Each Portfolio may enter into reverse repurchase agreements.
Neither the Funds nor the Portfolios will invest in options
contracts, futures contracts, or swap agreements.
The Funds' investments will be consistent with the Funds'
investment objectives and will not be used to enhance leverage.
Each Fund is classified as ``non-diversified.'' Each Fund will be
``non-diversified'' under the 1940 Act and may invest more of its
assets in fewer issuers than ``diversified'' funds.

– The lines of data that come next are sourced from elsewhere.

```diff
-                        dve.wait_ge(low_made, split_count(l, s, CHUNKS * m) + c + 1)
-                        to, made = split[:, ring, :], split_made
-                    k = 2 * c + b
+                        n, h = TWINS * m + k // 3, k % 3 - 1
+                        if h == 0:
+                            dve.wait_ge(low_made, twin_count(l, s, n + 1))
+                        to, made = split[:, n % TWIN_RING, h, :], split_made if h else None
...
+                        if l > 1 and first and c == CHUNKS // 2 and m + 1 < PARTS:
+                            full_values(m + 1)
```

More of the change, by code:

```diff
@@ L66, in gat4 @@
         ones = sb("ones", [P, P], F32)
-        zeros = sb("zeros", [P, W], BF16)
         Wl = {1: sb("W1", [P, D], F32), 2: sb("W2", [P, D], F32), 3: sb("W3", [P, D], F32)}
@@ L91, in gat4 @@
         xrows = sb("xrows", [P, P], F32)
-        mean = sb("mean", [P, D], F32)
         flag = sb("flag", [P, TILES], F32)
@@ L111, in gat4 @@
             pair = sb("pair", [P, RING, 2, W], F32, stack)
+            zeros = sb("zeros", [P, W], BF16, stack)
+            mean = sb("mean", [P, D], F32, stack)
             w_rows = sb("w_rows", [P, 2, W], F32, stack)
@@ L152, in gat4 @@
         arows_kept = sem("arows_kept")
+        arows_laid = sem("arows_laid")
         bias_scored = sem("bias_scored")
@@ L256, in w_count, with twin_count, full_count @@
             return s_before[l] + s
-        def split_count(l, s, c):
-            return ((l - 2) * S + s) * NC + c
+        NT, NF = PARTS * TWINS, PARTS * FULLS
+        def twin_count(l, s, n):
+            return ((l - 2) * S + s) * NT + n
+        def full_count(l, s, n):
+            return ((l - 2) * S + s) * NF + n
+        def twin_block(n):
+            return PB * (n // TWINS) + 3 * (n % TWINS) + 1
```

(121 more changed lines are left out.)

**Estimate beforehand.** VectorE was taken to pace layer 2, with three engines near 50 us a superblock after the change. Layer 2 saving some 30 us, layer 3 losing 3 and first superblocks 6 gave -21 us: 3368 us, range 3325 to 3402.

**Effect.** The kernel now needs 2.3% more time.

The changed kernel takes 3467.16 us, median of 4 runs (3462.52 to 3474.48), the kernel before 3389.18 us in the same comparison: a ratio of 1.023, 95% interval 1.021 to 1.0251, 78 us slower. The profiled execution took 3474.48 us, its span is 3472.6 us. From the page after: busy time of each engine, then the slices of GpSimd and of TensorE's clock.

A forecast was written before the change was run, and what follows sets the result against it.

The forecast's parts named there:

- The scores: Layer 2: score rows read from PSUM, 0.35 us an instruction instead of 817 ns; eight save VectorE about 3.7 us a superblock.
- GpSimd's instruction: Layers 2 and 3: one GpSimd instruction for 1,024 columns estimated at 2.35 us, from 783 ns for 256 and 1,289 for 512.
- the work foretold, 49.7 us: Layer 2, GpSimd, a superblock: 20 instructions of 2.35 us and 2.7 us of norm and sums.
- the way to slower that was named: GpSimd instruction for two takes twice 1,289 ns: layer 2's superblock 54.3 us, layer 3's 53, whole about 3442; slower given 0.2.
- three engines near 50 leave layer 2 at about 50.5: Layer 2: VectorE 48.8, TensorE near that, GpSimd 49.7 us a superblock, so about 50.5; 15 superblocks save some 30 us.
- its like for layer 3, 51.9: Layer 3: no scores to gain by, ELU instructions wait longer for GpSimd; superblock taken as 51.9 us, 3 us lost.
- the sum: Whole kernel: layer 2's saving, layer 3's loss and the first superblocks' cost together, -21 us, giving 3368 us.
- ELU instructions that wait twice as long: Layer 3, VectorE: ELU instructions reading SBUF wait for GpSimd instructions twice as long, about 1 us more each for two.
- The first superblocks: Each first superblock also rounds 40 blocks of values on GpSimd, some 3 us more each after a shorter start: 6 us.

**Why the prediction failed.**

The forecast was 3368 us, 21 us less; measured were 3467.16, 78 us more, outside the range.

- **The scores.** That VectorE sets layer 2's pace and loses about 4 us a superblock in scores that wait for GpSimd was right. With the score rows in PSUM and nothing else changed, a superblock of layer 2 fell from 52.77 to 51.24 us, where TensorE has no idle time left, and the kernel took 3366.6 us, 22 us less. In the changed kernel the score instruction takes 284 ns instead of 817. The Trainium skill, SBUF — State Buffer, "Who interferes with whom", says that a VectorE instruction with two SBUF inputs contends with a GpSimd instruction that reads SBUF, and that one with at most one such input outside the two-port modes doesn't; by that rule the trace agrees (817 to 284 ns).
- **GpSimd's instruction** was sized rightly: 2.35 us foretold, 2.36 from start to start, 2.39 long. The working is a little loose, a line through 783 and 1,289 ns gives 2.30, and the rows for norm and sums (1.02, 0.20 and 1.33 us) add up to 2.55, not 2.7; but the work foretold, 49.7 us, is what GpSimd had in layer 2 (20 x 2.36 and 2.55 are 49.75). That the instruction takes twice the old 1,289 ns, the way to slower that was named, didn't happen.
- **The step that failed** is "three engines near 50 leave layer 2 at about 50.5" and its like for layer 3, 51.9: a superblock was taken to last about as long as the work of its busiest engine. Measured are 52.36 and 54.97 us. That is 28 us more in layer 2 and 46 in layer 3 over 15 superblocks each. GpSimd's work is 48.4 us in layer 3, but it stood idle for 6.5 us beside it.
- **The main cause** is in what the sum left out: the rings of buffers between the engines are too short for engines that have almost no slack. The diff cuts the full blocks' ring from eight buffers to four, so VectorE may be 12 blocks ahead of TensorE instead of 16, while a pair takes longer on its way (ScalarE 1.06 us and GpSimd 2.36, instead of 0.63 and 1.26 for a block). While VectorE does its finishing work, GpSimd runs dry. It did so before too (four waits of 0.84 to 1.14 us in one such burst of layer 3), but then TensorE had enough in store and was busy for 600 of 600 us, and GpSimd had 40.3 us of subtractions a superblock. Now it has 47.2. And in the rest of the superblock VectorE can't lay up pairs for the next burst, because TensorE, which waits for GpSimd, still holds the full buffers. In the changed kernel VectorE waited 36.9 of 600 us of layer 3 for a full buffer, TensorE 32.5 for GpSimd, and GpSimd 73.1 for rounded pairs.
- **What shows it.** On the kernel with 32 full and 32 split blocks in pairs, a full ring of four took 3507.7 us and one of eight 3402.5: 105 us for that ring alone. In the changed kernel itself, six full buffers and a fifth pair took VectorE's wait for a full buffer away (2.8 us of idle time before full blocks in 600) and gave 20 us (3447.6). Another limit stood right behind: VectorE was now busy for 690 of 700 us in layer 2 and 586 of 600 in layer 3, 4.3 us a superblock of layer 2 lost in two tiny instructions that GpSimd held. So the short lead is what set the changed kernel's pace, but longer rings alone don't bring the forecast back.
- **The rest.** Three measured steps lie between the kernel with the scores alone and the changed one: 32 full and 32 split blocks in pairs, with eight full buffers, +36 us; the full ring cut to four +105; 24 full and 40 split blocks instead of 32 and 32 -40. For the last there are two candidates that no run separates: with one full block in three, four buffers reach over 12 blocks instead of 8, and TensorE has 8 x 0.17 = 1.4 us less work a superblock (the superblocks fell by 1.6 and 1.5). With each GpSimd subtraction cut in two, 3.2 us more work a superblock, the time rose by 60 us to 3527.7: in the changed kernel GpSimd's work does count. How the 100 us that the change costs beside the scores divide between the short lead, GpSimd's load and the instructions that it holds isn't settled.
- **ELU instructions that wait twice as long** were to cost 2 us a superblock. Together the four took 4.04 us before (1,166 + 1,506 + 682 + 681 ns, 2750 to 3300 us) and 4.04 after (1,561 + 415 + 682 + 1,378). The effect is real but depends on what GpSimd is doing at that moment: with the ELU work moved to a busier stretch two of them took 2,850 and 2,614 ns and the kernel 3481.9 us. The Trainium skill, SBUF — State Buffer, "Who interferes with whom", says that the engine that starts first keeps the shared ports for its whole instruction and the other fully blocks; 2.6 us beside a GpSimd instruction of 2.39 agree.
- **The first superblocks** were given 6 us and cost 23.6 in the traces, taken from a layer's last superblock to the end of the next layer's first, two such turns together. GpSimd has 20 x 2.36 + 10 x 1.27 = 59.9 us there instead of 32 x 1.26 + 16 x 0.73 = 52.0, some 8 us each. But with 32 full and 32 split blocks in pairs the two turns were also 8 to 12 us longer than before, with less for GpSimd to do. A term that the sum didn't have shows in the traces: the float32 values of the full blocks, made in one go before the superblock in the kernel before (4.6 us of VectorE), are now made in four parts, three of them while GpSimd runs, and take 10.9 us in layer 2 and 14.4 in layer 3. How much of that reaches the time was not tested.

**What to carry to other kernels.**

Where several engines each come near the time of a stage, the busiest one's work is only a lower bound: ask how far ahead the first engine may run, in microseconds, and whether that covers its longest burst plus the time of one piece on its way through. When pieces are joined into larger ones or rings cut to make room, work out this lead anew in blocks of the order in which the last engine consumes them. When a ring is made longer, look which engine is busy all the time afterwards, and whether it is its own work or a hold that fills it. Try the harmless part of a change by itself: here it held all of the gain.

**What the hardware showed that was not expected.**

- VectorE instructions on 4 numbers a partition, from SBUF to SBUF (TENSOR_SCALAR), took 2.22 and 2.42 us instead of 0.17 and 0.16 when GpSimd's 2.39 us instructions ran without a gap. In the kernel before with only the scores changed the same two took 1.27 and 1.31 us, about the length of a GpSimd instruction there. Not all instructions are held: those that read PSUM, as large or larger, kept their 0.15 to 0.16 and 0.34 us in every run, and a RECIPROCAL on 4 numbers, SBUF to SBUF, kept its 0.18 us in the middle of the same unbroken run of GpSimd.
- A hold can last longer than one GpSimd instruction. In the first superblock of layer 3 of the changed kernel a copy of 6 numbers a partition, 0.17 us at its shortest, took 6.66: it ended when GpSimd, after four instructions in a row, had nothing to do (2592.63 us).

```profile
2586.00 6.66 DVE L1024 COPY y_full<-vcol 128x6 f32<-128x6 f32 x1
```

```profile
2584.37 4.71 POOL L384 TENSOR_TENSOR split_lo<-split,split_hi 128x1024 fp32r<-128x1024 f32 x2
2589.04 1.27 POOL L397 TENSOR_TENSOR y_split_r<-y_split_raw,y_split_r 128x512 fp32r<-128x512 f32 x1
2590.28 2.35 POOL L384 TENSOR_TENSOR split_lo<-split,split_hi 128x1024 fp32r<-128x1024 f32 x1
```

The Funds do not intend to concentrate their investments in any
particular industry.
The Funds intend to qualify for and to elect treatment as a
separate regulated investment company under Subchapter M of the
Internal Revenue Code.
Each Portfolio may hold up to an aggregate amount of 15% of its net
assets in illiquid securities (calculated at the time of investment),
including Rule 144A securities deemed illiquid by the Adviser.\20\ Each
Portfolio will monitor its portfolio liquidity on an ongoing basis to
determine whether, in light of current circumstances, an adequate level
of liquidity is being maintained, and will consider taking appropriate
steps in order to maintain adequate liquidity if, through a change in
values, net assets, or other circumstances, more than 15% of a Fund's
net assets are held in illiquid securities. Illiquid securities include
securities subject to contractual or other restrictions on resale and
other instruments that lack readily available markets as determined in
accordance with Commission staff guidance.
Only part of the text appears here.